Future of government's new comms 'rapid response unit' in doubt

The unit, established in April this year, could be closed down by this autumn because it has been funded for only six months, PRWeek has learned.

The future of the government's new rapid response unit is doubt (Pic credit: Shutterstock)
The future of the government's new rapid response unit is doubt (Pic credit: Shutterstock)

If the unit quietly closes it will be a blow to Alex Aiken, executive director of the Government Communication Service.

Only last month Aiken paid tribute to the progress made by the unit, which sits under the GCS within the Cabinet Office.

An important component of its work is dealing with disinformation – which is also a core task of the national security communications team.

And while the latter comprises 10 civil servants, the rapid response unit has just five staff dedicated to it.

There is no mention of the rapid response unit in the national security capability review, published earlier this year, which made it clear that the comms priority was to expand the national security comms team.

PRWeek has established that the unit is funded only until October and that its future remains undecided.
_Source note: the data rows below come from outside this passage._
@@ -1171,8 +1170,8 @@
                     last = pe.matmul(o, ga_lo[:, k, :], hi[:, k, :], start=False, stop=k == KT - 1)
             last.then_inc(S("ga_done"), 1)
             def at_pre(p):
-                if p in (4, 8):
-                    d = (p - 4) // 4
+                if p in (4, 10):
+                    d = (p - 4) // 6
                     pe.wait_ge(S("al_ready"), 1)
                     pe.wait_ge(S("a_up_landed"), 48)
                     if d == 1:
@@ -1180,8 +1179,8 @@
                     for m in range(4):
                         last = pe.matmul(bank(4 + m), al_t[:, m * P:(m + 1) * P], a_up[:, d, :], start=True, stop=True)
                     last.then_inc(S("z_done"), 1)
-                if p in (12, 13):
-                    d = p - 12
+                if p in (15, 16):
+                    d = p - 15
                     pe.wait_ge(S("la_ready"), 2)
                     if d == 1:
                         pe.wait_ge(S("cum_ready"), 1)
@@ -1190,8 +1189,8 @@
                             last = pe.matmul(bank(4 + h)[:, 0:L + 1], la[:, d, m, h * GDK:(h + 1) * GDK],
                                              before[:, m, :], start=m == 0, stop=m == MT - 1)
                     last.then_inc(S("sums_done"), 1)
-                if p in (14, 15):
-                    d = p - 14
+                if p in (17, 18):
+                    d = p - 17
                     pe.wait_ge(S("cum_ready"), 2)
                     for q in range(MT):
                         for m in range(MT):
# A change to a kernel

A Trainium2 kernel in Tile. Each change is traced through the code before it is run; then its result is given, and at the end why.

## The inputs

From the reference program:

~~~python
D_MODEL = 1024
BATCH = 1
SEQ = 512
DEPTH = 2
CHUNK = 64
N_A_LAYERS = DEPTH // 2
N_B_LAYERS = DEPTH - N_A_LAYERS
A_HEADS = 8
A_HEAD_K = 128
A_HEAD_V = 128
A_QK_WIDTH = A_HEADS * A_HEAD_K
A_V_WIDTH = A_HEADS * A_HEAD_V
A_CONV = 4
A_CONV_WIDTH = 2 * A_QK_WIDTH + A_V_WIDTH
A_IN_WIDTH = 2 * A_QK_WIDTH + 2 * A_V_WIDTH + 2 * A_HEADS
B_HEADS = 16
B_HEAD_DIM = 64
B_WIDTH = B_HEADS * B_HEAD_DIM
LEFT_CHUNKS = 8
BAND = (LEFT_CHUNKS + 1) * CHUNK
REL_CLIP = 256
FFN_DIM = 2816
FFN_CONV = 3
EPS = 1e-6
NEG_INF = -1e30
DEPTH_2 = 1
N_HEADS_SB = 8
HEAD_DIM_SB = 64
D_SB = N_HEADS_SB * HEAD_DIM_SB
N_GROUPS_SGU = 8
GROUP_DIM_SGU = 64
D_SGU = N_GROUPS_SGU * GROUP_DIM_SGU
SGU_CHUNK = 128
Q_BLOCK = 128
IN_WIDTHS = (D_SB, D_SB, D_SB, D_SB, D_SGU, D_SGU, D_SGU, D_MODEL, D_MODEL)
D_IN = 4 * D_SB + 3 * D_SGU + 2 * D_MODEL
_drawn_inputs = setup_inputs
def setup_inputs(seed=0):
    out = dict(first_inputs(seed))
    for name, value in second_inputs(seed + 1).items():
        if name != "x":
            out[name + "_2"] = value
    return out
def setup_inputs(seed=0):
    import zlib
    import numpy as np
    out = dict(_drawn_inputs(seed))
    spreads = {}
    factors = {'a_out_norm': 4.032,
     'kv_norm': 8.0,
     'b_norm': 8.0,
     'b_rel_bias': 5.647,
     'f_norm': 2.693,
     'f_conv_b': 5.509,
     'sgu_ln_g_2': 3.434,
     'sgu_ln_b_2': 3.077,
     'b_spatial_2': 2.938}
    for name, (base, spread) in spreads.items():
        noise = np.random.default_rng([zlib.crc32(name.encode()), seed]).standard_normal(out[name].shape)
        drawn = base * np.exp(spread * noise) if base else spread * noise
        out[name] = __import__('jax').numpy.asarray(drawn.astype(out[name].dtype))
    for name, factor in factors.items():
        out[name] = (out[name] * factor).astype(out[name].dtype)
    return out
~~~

Officials plan to draw up options for its continued operation in due course.

The level of investment in the small unit stands in stark contrast to Aiken’s claim earlier this year that "Hostile states such as Russia reportedly spend between $600m and $1bn annually in sophisticated disinformation campaigns."

Doubt over the unit's continued funding has drawn criticism.

A former senior government comms director told PRWeek: "It seems absurd to attempt this for just six months and then abandon it. At a time when social media is spreading fake news at a faster and faster rate, government really needs to have this capability. There should be funding on an ongoing basis and it should be a priority."

Jon Trickett MP, shadow minister for the Cabinet Office, said: "With only six months of funding, the public could draw the conclusion that the Prime Minister’s fake news unit was just a PR exercise rather than a serious policy initiative."

Cabinet Office minister Chloe Smith MP has described how the unit "monitors news and information being shared and engaged with online, including misinformation and disinformation. It identifies emerging issues and ways to collaborate across Whitehall to respond quickly, accurately and with integrity."

She pledged in June: "We will be publishing blogs on the GCS website, outlining the progress of the unit."

Since then there has been just one blog post, last month, in which Aiken introduced the work of the unit. An example of its activities was its response to stories in April about murder rates in London overtaking those of New York for the first time.

He commented: "Action needed to be taken to prevent panic and provide reassurance in the face of these alarmist news stories. The unit activated social media content which helped to rebalance the narrative and reassure those who were most engaged with the topic."

A Cabinet Office spokesperson told PRWeek that "options for [the RRU's] continued operation will be drawn up in due course".